### [Task to carry out]
Pull each line holding "named" out of the entries below.

(Extracted records)
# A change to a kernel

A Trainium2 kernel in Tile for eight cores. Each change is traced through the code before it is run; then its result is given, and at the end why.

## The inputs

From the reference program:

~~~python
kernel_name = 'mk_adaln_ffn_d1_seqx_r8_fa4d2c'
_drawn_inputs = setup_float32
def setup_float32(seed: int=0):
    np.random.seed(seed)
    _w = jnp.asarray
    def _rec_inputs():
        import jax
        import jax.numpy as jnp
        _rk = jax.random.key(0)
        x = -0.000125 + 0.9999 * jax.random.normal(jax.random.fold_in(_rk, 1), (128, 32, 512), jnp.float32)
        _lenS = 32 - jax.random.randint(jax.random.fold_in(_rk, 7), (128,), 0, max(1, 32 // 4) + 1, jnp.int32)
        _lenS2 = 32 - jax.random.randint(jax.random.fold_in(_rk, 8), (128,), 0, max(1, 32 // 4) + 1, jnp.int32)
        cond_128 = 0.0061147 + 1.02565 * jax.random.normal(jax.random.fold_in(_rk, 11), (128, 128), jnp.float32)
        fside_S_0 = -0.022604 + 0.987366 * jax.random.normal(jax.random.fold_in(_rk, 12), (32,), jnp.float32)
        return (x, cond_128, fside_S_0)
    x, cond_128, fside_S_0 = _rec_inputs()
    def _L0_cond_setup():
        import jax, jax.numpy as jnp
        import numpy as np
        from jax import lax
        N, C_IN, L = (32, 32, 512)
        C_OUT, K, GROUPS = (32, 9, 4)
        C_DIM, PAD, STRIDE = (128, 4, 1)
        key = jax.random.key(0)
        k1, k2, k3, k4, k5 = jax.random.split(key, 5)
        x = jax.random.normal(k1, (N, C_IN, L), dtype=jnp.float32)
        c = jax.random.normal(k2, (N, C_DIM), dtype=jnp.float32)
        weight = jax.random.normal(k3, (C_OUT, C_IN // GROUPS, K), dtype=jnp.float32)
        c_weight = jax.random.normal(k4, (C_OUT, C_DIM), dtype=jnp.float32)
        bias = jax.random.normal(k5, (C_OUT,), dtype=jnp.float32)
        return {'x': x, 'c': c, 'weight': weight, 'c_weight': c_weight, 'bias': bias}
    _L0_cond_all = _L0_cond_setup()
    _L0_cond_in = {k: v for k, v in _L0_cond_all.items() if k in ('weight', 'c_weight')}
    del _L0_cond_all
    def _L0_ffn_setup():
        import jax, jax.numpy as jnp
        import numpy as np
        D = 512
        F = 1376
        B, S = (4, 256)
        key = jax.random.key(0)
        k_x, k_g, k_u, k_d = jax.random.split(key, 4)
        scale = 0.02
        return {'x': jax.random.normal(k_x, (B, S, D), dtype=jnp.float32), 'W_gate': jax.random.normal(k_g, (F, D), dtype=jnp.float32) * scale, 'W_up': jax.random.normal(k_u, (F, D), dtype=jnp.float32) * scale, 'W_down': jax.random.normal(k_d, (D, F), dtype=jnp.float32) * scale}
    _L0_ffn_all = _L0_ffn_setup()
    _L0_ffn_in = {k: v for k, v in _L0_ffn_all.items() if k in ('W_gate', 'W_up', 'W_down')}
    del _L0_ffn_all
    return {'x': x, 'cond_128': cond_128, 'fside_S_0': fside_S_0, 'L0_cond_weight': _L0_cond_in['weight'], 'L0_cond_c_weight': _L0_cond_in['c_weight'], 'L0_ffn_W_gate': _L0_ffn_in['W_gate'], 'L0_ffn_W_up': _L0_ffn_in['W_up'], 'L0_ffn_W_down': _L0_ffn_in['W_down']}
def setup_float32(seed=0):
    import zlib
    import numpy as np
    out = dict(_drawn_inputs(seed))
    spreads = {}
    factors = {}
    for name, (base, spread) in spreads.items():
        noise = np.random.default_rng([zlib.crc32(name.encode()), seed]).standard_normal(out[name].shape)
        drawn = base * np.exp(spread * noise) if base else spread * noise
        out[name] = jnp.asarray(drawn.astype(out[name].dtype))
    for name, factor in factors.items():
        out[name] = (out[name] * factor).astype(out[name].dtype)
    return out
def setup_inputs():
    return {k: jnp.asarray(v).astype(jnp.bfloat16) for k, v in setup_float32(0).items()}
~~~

* * *

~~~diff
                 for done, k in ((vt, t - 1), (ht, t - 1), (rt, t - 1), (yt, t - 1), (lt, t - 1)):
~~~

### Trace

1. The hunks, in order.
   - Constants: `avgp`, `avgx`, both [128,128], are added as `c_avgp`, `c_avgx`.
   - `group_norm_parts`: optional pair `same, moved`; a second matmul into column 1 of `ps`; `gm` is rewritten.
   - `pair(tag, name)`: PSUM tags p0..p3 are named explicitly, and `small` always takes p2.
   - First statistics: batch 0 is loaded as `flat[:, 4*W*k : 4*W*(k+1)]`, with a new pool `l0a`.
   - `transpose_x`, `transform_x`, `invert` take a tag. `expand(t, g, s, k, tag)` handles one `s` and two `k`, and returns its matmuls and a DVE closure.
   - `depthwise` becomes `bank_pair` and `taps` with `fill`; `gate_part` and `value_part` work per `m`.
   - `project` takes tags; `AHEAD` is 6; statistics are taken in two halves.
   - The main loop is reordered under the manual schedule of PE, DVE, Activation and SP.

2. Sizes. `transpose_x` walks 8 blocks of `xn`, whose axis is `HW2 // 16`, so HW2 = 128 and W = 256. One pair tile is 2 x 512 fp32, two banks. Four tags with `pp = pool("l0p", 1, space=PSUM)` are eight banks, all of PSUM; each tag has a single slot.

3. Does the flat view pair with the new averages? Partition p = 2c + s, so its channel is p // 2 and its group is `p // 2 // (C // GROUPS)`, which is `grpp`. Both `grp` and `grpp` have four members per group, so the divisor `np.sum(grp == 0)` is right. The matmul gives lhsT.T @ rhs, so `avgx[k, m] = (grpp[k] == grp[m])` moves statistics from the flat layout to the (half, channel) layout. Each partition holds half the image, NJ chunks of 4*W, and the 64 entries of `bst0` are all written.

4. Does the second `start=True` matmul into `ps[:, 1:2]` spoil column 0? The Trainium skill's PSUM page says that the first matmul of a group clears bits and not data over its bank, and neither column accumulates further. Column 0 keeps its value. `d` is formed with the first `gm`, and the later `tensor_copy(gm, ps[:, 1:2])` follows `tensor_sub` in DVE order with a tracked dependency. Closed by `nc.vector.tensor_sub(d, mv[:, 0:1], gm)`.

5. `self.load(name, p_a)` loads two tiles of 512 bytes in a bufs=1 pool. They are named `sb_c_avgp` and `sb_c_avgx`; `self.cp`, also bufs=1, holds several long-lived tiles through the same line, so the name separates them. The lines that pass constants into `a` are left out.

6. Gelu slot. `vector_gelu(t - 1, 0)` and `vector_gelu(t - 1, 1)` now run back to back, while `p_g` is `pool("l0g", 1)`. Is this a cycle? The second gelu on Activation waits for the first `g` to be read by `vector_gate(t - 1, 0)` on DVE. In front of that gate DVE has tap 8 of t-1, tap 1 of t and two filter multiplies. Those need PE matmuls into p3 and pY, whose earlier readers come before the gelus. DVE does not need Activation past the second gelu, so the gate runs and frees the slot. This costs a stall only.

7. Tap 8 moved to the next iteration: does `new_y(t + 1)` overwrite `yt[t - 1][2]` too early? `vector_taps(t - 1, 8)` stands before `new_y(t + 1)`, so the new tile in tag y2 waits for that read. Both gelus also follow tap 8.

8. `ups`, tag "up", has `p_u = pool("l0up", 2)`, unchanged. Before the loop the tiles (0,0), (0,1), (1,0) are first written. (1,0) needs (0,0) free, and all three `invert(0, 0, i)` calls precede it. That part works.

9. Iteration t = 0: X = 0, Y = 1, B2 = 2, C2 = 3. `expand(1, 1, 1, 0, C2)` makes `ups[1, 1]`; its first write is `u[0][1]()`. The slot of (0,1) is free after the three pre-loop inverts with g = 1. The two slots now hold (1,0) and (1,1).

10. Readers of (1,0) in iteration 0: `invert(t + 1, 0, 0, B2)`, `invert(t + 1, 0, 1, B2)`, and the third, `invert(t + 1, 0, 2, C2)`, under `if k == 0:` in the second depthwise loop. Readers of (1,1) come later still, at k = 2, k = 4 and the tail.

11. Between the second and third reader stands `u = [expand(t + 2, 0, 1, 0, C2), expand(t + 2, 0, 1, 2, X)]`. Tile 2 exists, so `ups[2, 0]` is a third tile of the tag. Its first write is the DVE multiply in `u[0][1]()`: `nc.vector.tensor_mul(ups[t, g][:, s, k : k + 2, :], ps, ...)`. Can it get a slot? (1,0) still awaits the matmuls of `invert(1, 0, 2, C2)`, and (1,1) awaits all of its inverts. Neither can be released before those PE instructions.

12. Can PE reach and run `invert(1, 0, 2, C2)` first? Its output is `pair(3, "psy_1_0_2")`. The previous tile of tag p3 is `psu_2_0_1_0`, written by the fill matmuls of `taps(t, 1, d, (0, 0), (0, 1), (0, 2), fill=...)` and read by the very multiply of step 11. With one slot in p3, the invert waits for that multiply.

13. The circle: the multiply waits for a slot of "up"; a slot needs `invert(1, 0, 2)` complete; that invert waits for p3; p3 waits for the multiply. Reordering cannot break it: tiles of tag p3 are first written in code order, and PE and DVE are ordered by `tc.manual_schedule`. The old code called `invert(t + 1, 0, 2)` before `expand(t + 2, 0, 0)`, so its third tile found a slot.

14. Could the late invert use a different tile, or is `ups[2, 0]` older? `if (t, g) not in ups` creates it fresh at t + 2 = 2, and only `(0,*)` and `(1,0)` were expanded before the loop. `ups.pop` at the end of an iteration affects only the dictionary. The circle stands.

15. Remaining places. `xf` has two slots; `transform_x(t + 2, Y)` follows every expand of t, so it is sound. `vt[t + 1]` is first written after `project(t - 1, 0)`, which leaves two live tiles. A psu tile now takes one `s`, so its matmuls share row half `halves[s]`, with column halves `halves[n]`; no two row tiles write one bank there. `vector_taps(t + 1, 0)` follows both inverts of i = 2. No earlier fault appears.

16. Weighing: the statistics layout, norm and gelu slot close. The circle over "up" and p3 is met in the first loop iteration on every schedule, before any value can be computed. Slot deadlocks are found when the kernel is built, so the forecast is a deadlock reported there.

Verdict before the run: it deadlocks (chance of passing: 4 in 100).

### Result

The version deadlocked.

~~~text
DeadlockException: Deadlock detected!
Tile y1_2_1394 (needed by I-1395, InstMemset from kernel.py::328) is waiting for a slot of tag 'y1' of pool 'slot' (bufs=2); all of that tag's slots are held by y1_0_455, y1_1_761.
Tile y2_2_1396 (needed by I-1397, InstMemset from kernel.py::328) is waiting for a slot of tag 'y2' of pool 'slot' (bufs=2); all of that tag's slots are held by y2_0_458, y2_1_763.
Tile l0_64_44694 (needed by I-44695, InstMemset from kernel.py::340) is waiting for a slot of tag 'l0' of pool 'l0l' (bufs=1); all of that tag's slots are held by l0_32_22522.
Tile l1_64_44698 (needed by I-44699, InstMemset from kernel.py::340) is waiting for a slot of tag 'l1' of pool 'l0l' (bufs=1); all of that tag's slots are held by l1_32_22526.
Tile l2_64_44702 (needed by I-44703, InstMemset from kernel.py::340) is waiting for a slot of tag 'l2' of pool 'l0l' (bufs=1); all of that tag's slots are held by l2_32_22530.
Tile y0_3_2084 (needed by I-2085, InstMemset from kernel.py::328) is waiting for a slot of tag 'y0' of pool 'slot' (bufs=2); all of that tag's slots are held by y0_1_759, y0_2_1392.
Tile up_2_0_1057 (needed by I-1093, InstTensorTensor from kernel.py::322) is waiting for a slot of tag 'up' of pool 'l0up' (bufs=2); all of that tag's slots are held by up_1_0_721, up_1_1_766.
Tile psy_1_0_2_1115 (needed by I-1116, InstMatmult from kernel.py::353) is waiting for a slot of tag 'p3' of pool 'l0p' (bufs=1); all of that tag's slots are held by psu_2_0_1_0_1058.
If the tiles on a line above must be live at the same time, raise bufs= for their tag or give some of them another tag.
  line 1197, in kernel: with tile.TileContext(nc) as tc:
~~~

### [Problem solution]
   - `pair(tag, name)`: PSUM tags p0..p3 are named explicitly, and `small` always takes p2.
5. `self.load(name, p_a)` loads two tiles of 512 bytes in a bufs=1 pool. They are named `sb_c_avgp` and `sb_c_avgx`; `self.cp`, also bufs=1, holds several long-lived tiles through the same line, so the name separates them. The lines that pass constants into `a` are left out.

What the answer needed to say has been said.